Create a Reference Panel
This tutorial will help you to create your own reference panel and integrate it into Helmholtz Munich Imputation Server (HMIS).
Required Software
- To create the m3vcf files for imputation, please use Minimac3.
- To create the bcf files for phasing, please use bcftools and tabix.

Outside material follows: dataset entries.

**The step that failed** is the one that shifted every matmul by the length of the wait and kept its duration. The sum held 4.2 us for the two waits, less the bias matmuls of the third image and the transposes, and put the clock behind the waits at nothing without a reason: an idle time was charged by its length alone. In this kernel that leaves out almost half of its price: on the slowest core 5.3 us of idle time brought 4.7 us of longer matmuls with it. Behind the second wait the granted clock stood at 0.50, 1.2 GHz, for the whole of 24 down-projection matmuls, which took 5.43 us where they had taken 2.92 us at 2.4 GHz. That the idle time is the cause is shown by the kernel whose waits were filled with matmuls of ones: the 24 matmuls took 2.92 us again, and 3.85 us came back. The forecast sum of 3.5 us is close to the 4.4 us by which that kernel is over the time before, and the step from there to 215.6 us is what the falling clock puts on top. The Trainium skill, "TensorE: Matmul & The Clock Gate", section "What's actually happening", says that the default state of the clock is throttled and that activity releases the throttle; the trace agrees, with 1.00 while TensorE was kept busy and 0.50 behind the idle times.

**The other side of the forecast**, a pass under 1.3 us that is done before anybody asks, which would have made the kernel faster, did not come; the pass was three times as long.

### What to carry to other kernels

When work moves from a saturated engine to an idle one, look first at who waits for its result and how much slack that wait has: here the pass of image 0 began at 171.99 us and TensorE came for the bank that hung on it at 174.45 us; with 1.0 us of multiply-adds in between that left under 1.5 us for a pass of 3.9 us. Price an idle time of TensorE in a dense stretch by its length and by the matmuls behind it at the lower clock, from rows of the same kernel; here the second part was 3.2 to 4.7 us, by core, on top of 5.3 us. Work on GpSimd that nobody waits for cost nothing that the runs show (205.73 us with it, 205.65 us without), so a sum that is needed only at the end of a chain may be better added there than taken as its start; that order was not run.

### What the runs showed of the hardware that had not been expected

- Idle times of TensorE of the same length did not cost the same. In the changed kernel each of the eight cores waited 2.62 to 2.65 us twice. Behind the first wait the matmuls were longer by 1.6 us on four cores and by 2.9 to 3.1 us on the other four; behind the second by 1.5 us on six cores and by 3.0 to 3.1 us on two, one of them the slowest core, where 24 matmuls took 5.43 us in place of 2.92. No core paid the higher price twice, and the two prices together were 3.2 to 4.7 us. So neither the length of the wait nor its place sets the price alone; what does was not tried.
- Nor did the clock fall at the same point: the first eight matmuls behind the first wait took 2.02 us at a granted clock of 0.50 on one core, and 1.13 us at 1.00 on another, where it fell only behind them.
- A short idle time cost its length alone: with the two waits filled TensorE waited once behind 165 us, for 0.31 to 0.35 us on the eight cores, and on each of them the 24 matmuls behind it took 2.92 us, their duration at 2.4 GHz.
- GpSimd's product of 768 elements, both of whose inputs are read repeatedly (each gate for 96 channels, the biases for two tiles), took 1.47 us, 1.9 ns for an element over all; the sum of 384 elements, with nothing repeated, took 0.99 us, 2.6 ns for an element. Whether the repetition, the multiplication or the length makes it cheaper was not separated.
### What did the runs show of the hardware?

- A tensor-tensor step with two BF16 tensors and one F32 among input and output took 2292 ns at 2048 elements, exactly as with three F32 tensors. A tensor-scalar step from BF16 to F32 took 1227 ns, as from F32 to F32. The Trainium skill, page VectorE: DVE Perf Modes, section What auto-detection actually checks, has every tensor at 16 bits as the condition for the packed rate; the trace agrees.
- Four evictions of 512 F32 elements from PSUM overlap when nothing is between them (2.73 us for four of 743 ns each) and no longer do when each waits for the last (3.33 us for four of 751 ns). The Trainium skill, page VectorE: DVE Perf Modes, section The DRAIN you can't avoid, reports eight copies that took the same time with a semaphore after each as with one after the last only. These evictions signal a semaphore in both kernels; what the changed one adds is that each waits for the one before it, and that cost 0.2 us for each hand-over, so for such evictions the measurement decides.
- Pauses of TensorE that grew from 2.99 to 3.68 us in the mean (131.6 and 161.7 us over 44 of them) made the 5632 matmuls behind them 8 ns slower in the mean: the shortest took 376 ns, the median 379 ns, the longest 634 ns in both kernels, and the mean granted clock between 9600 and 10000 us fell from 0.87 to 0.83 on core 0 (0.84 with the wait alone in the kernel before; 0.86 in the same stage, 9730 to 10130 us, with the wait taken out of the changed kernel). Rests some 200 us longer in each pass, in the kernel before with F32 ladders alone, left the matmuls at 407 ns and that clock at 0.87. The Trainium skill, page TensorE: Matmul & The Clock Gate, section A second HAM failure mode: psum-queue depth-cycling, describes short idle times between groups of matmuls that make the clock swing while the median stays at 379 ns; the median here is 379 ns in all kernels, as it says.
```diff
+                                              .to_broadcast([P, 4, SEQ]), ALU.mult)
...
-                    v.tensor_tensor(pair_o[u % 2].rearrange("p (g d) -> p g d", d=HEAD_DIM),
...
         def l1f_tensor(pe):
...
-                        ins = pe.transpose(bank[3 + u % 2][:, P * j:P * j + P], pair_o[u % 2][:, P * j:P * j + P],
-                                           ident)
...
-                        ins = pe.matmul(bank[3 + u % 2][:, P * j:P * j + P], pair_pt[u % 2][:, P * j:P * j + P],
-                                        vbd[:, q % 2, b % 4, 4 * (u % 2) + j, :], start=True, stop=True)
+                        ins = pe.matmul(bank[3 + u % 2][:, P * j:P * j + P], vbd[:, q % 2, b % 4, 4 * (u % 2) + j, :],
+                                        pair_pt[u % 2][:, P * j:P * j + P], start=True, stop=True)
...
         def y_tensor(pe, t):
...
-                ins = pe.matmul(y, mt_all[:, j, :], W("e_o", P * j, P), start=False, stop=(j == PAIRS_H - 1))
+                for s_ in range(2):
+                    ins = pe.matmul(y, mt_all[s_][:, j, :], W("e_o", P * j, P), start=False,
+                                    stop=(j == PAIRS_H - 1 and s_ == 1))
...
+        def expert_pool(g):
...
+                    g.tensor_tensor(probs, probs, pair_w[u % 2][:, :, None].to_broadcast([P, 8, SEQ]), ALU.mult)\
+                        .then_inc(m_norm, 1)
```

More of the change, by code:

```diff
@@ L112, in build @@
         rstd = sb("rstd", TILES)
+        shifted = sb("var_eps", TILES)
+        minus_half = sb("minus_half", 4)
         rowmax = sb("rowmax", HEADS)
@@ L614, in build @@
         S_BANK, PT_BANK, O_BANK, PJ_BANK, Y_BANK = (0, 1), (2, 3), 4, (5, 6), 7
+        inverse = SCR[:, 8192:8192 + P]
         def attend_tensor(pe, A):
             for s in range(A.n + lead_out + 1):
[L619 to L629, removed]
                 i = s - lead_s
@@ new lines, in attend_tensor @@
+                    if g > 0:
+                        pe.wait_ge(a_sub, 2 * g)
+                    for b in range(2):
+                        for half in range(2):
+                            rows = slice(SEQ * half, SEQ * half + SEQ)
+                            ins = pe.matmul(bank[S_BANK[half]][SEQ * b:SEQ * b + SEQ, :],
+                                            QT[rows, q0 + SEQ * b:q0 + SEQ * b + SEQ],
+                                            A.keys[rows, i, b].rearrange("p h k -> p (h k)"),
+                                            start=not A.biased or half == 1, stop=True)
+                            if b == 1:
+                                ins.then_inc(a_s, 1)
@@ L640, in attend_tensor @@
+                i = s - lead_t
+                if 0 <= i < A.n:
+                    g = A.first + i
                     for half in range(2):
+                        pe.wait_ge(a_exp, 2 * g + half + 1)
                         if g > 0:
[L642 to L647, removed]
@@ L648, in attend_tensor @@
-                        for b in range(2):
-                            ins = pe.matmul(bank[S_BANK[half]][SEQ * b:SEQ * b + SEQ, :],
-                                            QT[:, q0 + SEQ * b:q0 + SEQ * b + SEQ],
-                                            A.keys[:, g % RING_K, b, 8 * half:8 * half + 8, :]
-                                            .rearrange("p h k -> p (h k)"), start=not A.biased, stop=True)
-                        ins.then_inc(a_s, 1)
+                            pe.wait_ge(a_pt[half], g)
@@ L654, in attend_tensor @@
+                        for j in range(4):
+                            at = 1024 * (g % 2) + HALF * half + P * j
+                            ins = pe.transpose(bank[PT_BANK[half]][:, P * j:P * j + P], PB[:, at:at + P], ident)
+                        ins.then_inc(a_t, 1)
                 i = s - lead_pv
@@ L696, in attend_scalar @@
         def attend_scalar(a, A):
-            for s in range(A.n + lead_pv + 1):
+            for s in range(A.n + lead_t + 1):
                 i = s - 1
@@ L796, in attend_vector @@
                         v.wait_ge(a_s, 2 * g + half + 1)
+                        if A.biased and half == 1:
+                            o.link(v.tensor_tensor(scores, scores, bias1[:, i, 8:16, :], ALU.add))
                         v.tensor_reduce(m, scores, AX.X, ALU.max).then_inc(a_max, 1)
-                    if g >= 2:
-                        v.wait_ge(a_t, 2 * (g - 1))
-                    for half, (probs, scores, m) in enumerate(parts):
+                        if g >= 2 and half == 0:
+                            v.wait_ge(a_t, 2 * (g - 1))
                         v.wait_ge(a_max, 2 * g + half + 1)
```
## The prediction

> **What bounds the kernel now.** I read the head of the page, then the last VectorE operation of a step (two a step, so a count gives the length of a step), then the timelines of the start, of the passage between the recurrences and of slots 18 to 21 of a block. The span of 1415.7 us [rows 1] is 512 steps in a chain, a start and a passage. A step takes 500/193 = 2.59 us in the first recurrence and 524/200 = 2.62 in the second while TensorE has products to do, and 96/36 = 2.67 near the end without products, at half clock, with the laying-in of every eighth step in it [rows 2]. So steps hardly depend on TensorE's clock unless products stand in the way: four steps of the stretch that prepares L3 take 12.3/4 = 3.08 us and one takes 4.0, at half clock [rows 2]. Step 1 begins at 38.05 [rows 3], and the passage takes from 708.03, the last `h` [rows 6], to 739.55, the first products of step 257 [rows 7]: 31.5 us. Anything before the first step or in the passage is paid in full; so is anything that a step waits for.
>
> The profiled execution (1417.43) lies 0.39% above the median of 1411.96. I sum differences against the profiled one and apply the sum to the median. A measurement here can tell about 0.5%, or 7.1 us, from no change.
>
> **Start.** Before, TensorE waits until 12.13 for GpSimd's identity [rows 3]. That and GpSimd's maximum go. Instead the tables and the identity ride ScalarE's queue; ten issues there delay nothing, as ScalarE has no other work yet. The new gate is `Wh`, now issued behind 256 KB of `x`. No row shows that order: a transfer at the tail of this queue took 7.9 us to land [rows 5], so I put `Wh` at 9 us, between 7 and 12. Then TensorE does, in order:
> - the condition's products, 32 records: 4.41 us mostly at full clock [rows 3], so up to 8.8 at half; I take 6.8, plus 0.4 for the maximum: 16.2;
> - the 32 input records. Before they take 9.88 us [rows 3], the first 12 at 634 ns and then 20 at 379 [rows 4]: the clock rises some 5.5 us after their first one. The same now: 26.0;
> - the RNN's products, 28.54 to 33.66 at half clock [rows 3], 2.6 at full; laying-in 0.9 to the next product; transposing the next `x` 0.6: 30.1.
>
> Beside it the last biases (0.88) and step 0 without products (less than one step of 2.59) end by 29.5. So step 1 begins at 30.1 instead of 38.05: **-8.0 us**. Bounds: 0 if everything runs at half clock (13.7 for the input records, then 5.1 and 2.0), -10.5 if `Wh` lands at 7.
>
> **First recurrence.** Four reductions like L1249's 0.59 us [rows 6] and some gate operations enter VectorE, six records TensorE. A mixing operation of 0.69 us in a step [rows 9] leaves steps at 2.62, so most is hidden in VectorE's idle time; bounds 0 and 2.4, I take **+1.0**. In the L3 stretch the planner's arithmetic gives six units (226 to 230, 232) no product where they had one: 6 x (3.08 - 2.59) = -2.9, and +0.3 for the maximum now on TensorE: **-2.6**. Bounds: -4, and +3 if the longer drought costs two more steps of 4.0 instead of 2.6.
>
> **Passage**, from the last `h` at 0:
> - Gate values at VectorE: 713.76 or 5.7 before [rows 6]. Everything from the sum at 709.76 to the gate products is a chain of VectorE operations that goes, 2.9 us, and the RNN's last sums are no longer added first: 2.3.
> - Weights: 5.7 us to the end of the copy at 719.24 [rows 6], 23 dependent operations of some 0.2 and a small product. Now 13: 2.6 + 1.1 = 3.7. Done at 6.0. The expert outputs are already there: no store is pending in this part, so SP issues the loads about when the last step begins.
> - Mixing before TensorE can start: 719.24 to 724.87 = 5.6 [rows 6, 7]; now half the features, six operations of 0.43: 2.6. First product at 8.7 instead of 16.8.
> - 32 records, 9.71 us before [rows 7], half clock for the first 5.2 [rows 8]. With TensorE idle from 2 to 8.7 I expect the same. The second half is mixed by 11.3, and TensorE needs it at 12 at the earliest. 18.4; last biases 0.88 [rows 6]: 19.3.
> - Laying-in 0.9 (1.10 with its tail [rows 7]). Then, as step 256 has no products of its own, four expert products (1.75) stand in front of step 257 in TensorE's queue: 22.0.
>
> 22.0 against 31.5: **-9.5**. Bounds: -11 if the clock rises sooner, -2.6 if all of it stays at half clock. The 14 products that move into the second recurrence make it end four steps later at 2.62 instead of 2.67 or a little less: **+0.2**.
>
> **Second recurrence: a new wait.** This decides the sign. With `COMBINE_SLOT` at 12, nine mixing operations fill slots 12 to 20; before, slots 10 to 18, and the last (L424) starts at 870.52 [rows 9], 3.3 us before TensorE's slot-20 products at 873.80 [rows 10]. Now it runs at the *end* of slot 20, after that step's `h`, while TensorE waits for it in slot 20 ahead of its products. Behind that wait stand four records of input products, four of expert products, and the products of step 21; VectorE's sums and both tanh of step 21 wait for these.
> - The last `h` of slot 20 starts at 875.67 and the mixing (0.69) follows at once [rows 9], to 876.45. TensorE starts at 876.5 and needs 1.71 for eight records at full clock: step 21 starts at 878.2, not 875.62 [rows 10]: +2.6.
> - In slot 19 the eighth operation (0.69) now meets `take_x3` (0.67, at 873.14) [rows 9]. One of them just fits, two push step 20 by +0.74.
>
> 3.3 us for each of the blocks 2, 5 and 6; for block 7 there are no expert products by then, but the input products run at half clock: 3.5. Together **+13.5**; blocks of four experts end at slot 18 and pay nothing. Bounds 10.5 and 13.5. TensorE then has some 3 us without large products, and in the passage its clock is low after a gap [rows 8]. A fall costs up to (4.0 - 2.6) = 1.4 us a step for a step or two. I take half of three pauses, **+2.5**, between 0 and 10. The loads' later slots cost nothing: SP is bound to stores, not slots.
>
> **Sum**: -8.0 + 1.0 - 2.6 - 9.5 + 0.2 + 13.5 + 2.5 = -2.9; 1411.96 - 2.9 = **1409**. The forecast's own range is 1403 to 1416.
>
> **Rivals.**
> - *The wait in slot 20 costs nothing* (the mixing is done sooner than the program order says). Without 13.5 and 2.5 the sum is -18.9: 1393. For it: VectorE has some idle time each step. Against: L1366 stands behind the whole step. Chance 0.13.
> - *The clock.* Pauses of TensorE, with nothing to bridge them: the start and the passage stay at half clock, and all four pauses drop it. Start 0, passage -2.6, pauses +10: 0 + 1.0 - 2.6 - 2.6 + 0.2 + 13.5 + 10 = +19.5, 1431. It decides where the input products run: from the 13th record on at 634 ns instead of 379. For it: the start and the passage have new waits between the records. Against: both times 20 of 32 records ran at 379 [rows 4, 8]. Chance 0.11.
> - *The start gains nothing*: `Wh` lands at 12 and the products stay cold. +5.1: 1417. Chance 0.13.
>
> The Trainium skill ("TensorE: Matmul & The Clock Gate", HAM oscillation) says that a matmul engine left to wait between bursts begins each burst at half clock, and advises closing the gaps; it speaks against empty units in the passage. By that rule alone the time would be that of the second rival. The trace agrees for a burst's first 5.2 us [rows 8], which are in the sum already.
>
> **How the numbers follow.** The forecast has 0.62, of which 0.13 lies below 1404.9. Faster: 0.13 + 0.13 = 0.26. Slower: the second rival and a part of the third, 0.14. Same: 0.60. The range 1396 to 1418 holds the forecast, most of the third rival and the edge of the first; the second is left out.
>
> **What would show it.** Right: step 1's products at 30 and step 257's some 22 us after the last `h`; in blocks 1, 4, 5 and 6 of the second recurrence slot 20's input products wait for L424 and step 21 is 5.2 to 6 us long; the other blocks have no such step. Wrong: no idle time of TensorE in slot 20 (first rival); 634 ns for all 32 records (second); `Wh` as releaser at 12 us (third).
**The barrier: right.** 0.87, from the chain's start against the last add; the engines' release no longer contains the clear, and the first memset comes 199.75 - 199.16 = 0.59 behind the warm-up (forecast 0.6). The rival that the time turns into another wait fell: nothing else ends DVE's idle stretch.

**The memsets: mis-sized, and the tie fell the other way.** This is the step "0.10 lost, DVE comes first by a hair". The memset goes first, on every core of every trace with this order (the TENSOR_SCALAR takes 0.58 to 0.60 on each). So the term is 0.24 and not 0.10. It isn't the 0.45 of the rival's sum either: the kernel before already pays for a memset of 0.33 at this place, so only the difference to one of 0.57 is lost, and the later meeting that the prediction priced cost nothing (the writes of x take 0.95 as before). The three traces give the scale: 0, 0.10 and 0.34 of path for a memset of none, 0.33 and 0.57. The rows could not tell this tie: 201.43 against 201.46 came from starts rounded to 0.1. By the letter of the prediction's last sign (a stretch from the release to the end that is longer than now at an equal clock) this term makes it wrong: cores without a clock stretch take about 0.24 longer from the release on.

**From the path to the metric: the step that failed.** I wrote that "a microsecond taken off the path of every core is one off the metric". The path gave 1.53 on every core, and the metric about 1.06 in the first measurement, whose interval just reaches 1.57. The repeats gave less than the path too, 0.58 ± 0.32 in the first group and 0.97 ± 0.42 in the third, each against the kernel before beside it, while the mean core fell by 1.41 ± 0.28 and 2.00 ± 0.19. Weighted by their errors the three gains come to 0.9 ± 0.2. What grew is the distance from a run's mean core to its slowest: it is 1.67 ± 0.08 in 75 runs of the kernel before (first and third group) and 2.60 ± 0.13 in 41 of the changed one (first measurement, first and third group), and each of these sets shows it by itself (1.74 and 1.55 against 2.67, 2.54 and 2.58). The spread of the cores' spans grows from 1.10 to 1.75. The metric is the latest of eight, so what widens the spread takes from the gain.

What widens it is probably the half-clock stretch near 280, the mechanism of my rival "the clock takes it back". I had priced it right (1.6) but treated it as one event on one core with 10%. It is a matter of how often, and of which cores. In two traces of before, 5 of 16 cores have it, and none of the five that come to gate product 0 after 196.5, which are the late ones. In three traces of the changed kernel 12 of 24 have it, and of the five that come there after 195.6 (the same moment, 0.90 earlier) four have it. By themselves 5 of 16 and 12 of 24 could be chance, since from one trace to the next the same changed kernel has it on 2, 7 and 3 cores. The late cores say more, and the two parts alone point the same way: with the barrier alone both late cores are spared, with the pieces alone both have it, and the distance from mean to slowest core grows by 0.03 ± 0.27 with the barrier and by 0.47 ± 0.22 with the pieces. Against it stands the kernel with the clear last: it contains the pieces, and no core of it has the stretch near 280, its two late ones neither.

- To create the legend files for QC, please use vcftools or bcftools.
Folder Structure
We recommend the following folder structure:
my-ref-panel
├── cloudgene.yaml
├── bcfs
| ├── chr1.bcf
├── chr1.bcf.csi
| ├── ...
├── chr22.bcf
| └── chr22.bcf.csi
├── legends
| ├── chr1.legend.gz
| ├── ...
| └── chr22.legend.gz
├── m3vcfs
| ├── chr1.m3vcf.gz
| ├── ...
| └── chr22.m3vcf.gz
├── map
| └── genetic_map_hg19_withX.txt.gz
└── README.md
Init (build GRCh37/hg19)
Create a new folder and add a cloudgene.yaml
file.
name: My Reference Panel name
id: unique-id
description: a short description
category: RefPanel
version: 1.0.0
website: http://my-reference-panel.com
properties:
hdfs: ${hdfs_app_folder}/m3vcfs/chr$chr.m3vcf.gz
legend: ${local_app_folder}/legends/chr$chr.legend.gz
mapEagle: ${hdfs_app_folder}/map/genetic_map_hg19_withX.txt.gz
refEagle: ${hdfs_app_folder}/bcfs/chr$chr.bcf
build: hg19
samples:
all: 2504
mixed: -1
populations:
all: ALL
mixed: Other/Mixed
installation:
- import:
source: ${local_app_folder}/bcfs
target: ${hdfs_app_folder}/bcfs
- import:
source: ${local_app_folder}/m3vcfs
target: ${hdfs_app_folder}/m3vcfs
- import:
source: ${local_app_folder}/map
target: ${hdfs_app_folder}/map
Adaptions for build GRCh38/hg38
For a reference panel build 38, the following options must be added to properties
in the cloudgene.yaml
file:
mapMinimac: ${app_hdfs_folder}/map/geneticMapFile.b38.map.txt
mapEagle: ${app_hdfs_folder}/map/genetic_map_hg38_withX.txt.gz
build: hg38
Prepare VCF files
HMIS requires each chromosome in a seperated file. Chromosome X must be split into three parts: chrX.PAR1, chrX.PAR2 and chrX.nonPAR. Use bcftools to split by region:
bcftools view <vcf-input> -r <region> -o <vcf-out> -O z
Chromosome X regions GRCh37/hg19
Use the following regions for the -r
option:
X:60001-2699520 (chrX.PAR1)
X:2699521-154931043 (chrX.nonPAR)
X:154931044-155260560 (chrX.PAR2)
Chromosome X regions GRCh38/hg38
chrX:10001-2781479 (chrX.PAR1)
chrX:2781480-155701382 (chrX.nonPAR)
chrX:155701383-156030895 (chrX.PAR2)
Create bcf files
BCF files are required for phasing with eagle.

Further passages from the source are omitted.